Rationale for test conditions:

according to Guidelines.

Evaluation criteria:

The assessment of test material-induced effects is dependent on the number of spontaneous revertants of each bacterial strain (solvent controls) and the in-crease in the number of revertants at the test material concentration which shows the highest number of colonies. The following criteria, based upon the historical controls of the laboratory and statistical considerations, are established:

Mean Number of Colonies Maximal Mean Number of Colonies over the Actual
(Solvent Control) Solvent Control (Test Material)
<=10 <=9 >=30
<=30 <=19 >= 40
<=80 <=29 >=80
<=200 <=49 >=120
<=500 <=79 >=200
Assessment: "No Increase" "Clear Increase"

All further results, ranging between "no" and "clear", are assessed as "weak in-creases".
Interpretations:
A test material is defined as non-mutagenic in this assay if
• "no" or "weak increases" occur in the first and second series of the main ex¬periment. ("Weak increases" randomly occur due to experimental variation.)

A test material is defined as mutagenic in this assay if
• a dose-related (over at least two test material concentrations) increase in the number of revertants is induced, the maximal effect is a "clear increase", and the effects are reproduced at similar concentration levels in the same test system;

• "clear increases" occur at least at one test material concentration, higher concentrations show strong precipitation or cytotoxicity, and the effects are reproduced at the same concentration level in the same test system.

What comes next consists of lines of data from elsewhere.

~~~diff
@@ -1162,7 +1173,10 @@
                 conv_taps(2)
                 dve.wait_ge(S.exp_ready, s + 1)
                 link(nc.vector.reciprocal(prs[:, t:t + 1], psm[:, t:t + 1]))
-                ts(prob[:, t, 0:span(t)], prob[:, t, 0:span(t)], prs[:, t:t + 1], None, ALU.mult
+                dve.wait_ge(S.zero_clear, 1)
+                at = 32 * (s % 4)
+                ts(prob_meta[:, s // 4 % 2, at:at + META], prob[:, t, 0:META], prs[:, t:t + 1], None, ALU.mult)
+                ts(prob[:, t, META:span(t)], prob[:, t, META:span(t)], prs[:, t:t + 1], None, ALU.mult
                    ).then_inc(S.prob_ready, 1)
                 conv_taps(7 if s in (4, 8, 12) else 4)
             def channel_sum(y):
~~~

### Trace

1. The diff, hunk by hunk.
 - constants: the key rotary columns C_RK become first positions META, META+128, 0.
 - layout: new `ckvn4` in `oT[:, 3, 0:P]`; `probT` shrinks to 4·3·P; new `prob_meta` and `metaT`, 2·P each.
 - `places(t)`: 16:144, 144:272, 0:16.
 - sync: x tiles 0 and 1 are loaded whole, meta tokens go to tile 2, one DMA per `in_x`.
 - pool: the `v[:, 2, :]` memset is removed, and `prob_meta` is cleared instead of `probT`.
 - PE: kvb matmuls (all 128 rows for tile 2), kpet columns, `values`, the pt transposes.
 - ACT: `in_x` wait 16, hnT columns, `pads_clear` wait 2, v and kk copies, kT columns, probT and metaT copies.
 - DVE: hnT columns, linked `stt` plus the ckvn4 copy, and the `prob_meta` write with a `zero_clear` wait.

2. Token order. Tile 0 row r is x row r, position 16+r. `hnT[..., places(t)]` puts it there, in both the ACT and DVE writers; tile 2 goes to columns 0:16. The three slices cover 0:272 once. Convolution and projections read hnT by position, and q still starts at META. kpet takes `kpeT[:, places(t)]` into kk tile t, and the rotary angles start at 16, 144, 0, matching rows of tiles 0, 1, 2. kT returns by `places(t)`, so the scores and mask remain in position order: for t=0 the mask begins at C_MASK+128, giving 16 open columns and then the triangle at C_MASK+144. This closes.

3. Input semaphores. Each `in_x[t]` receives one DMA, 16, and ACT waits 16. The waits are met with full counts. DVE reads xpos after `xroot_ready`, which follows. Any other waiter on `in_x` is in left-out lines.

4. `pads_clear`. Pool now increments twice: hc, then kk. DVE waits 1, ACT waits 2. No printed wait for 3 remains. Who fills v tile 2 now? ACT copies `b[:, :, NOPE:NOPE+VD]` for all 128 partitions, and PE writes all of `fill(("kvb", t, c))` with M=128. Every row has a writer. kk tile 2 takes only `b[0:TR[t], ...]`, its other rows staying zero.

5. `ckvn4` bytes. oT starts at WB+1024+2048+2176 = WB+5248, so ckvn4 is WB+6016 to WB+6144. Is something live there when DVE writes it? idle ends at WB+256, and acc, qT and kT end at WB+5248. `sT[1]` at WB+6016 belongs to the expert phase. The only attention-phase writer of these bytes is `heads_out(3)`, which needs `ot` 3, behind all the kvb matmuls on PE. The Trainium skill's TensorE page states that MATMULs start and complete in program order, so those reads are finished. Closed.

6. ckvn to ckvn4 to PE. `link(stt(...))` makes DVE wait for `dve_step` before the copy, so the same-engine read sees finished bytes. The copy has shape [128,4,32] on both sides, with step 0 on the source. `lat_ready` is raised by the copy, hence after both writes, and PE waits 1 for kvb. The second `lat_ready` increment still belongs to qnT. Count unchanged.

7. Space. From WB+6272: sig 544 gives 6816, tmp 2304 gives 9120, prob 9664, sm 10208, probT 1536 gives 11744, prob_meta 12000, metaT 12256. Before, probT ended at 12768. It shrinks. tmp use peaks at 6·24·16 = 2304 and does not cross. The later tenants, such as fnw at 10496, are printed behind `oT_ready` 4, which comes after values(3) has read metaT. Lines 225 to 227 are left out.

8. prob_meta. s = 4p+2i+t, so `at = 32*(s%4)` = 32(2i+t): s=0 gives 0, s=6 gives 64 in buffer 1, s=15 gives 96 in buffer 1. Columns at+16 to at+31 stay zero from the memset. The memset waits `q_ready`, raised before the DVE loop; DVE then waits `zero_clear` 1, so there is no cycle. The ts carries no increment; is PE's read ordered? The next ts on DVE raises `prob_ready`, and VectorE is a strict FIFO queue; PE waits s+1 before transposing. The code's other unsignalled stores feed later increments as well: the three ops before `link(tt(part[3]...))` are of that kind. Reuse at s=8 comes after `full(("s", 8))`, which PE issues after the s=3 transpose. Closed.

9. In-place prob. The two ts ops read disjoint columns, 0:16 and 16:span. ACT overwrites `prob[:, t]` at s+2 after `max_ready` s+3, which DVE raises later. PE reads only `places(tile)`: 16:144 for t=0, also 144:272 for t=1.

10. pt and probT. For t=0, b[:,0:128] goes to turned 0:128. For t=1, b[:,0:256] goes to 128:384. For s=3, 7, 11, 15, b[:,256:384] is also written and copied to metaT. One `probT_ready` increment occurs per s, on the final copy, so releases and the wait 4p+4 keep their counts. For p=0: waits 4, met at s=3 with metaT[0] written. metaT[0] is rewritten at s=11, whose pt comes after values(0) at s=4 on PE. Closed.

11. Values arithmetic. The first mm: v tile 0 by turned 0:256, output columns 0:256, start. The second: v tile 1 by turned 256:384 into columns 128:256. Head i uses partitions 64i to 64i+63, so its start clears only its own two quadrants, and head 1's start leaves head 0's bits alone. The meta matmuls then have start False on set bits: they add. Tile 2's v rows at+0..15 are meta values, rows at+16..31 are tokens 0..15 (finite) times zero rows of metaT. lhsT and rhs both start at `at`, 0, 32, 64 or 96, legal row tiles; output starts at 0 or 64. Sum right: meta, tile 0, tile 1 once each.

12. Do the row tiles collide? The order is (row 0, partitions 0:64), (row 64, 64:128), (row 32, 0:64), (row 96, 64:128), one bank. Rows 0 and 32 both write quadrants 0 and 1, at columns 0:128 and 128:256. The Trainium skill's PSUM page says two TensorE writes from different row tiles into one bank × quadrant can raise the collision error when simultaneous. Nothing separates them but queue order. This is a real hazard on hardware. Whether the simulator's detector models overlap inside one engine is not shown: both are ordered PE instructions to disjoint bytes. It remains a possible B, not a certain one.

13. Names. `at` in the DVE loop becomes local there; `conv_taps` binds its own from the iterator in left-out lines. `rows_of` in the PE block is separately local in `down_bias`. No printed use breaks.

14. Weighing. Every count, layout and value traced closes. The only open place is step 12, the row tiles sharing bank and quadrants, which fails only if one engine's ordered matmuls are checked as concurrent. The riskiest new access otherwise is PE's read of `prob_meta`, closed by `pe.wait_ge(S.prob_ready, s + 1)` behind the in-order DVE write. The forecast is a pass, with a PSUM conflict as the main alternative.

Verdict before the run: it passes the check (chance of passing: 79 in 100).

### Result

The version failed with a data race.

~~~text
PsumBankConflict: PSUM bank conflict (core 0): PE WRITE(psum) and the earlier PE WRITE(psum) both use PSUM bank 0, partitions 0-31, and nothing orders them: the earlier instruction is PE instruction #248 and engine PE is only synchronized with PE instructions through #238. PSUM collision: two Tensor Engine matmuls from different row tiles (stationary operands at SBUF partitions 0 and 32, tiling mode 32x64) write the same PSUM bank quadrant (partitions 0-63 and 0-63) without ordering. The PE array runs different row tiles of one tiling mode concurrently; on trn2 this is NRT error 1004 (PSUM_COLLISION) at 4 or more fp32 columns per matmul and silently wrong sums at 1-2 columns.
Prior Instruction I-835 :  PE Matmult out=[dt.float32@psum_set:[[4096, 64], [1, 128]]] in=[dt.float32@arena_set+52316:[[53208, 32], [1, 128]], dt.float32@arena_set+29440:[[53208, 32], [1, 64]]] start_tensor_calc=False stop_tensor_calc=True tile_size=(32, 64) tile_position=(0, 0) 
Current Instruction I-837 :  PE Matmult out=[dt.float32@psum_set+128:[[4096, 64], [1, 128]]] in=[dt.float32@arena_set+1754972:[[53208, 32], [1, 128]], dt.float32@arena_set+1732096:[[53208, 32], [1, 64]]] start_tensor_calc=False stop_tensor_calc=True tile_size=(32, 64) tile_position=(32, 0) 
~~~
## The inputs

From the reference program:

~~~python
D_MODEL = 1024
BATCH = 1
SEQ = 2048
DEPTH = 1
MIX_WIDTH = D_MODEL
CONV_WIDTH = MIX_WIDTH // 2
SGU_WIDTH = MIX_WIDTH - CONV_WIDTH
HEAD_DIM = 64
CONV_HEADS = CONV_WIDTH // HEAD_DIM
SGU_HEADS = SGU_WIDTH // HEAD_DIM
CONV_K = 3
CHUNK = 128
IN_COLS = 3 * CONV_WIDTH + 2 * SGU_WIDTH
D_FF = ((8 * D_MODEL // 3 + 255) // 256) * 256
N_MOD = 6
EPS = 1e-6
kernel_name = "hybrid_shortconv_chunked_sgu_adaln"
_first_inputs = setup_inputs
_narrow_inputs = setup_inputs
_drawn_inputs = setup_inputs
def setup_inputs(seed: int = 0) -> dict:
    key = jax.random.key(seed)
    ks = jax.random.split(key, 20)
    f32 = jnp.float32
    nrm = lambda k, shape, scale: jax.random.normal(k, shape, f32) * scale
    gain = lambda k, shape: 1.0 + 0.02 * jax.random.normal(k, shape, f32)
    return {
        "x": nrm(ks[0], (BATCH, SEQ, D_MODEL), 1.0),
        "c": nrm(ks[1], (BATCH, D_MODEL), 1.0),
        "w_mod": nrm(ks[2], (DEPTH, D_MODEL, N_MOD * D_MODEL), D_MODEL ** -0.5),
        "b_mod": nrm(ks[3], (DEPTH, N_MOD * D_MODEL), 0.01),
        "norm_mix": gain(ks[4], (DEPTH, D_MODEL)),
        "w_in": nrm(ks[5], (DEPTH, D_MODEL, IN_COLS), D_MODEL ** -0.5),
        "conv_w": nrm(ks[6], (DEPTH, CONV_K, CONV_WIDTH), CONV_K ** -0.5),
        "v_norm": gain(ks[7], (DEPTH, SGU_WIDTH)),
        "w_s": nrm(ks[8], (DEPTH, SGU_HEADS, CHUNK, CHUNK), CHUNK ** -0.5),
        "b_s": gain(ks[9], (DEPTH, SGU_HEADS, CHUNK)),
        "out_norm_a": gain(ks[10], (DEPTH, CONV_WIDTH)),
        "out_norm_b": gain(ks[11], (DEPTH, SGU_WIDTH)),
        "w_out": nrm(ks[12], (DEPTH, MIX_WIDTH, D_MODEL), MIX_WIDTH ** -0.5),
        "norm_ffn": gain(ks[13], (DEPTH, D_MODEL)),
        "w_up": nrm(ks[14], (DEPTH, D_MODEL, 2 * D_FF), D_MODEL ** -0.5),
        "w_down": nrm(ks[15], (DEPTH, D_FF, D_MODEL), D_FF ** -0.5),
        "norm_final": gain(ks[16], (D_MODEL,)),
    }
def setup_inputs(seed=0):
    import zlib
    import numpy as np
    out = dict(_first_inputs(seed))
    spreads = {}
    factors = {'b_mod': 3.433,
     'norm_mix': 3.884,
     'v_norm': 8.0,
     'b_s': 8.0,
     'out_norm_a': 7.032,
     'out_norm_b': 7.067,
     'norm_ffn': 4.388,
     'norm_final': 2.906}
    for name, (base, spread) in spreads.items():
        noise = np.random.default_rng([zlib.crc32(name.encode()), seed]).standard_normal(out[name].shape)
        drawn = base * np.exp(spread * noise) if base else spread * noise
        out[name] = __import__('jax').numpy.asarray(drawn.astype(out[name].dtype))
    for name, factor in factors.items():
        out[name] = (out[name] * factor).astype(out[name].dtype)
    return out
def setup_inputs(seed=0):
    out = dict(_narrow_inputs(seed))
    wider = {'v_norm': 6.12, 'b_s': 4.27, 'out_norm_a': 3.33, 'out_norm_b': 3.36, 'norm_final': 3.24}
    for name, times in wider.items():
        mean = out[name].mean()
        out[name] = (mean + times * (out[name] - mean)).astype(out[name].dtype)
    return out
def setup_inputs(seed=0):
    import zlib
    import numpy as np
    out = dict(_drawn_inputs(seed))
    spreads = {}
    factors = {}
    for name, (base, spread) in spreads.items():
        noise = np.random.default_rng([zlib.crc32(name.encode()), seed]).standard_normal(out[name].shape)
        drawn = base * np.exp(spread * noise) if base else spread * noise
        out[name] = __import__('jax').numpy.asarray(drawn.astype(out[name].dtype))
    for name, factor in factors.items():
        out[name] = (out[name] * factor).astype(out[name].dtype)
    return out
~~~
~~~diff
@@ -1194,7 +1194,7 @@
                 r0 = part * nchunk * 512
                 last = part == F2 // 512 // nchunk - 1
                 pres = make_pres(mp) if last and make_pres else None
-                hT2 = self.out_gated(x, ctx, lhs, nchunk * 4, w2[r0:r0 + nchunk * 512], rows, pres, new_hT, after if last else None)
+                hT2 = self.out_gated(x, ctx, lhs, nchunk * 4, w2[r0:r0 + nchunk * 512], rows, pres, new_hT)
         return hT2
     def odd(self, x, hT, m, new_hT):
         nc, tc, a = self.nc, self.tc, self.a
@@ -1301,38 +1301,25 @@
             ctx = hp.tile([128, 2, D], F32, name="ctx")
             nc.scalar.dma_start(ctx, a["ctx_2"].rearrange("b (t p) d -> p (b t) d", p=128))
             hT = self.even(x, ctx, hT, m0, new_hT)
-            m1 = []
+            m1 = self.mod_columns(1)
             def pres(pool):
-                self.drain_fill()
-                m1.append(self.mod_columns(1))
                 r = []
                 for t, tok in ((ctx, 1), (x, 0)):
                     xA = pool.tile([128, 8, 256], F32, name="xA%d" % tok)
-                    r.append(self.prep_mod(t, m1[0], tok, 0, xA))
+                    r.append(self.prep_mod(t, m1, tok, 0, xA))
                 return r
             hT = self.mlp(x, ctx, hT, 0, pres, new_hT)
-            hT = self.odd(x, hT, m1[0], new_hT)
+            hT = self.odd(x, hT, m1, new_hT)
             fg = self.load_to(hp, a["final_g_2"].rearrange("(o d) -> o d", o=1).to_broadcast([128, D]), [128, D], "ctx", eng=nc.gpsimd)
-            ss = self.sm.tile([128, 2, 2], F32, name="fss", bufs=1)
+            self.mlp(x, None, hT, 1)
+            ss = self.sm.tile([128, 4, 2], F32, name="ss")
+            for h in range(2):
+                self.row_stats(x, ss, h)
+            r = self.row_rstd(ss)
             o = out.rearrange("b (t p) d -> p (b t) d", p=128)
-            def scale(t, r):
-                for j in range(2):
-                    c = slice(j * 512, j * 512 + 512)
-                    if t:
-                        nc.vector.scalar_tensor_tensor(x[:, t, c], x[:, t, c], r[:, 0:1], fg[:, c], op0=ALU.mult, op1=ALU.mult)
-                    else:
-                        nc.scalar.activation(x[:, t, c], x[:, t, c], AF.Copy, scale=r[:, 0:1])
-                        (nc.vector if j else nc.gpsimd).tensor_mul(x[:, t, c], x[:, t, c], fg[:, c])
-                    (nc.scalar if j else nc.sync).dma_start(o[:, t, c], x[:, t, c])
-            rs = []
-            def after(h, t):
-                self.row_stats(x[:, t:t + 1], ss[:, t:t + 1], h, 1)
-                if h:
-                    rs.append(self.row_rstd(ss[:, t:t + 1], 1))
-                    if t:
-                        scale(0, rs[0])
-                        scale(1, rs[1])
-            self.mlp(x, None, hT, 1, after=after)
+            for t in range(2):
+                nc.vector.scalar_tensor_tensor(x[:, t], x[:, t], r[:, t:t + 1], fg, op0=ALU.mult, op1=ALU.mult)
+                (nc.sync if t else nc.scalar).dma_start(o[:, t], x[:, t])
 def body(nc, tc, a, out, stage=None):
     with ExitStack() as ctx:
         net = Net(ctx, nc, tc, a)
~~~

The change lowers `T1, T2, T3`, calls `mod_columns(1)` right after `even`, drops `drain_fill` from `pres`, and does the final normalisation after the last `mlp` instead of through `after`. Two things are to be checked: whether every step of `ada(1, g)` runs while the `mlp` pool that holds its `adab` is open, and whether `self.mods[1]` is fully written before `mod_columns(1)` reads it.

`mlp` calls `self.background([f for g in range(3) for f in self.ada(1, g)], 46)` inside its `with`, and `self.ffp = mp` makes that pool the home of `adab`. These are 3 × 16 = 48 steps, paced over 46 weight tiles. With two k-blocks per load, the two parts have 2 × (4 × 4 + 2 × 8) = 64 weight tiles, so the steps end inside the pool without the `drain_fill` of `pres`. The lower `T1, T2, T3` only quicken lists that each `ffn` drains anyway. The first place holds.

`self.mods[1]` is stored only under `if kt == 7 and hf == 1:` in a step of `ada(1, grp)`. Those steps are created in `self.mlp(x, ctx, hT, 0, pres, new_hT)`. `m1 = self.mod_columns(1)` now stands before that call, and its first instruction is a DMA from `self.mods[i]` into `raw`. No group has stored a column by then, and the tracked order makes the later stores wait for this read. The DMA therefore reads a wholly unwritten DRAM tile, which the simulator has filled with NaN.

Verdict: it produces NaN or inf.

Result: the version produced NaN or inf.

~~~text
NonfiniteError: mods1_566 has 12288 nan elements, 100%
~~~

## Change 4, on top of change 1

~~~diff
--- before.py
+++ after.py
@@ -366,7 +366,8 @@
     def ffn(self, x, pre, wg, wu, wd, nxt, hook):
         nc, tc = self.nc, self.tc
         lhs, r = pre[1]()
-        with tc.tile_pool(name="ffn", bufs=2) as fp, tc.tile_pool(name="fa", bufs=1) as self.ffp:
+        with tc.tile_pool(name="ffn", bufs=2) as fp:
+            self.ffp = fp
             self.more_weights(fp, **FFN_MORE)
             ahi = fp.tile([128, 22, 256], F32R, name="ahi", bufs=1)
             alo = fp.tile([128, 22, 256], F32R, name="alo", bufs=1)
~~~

In all further cases, a third test series with the bacterial strain in question should be performed. If the criteria for a positive test result are not fulfilled in at least two out of the three series, the test material is defined as being non-mutagenic in this test system.

Statistics:

According to the OECD guideline 471, a statistical analysis of the data is not mandatory.

Results and discussion

Test resultsopen allclose all

Applicant's summary and conclusion

Conclusions:

With and without addition of S9 mix as the external metabolizing system, the test substance was not mutagenic under the experimental conditions described.

Executive summary:

Purpose

The objective of this study was to evaluate the mutagenic activity of the test item by examining its ability to revert five histidine-requiring strains of Salmonella typhimurium and in a tryptophane-requiring E.coli strain in the absence and in the presence of a rat liver metabolising system (S-9).

Study Design

The procedures used in this study were in accordance with OECD Guideline 471 (adopted 1997), EEC Annex V Test B 13B 14 (2000), UKEMS Guidelines (1990) and ICH Harmonised Tripartite Guideline (1997).

Results

The test material was dissolved in dimethyl sulfoxide (DMSO) and tested at concentrations ranging from 5.00 to 5000 µg/plate. Precipitation of the test material on the agar plates occurred at concentrations > 500 µg/plate. Toxicity to the bacteria was not observed.
Daunomycin, N-ethyl-N'-nitro-N-nitrosoguanidine, 9-aminoacridine and cumene hydroperoxide served as strain specific positive control test materials in the absence of S9 mix. 2-Aminoanthracene and benzo[a]pyrene were used for testing the bacteria and the activity of the S9 mix. Each treatment with the test materials used as positive controls led to a clear increase in revertant colonies, thus, showing the expected reversion properties of all strains and good metabolic activity of the S9 mix used.
With and without addition of S9 mix as the external metabolizing system, the test item was not mutagenic under the experimental conditions described.

Conclusion

The test item is not mutagenic under the test conditons employed.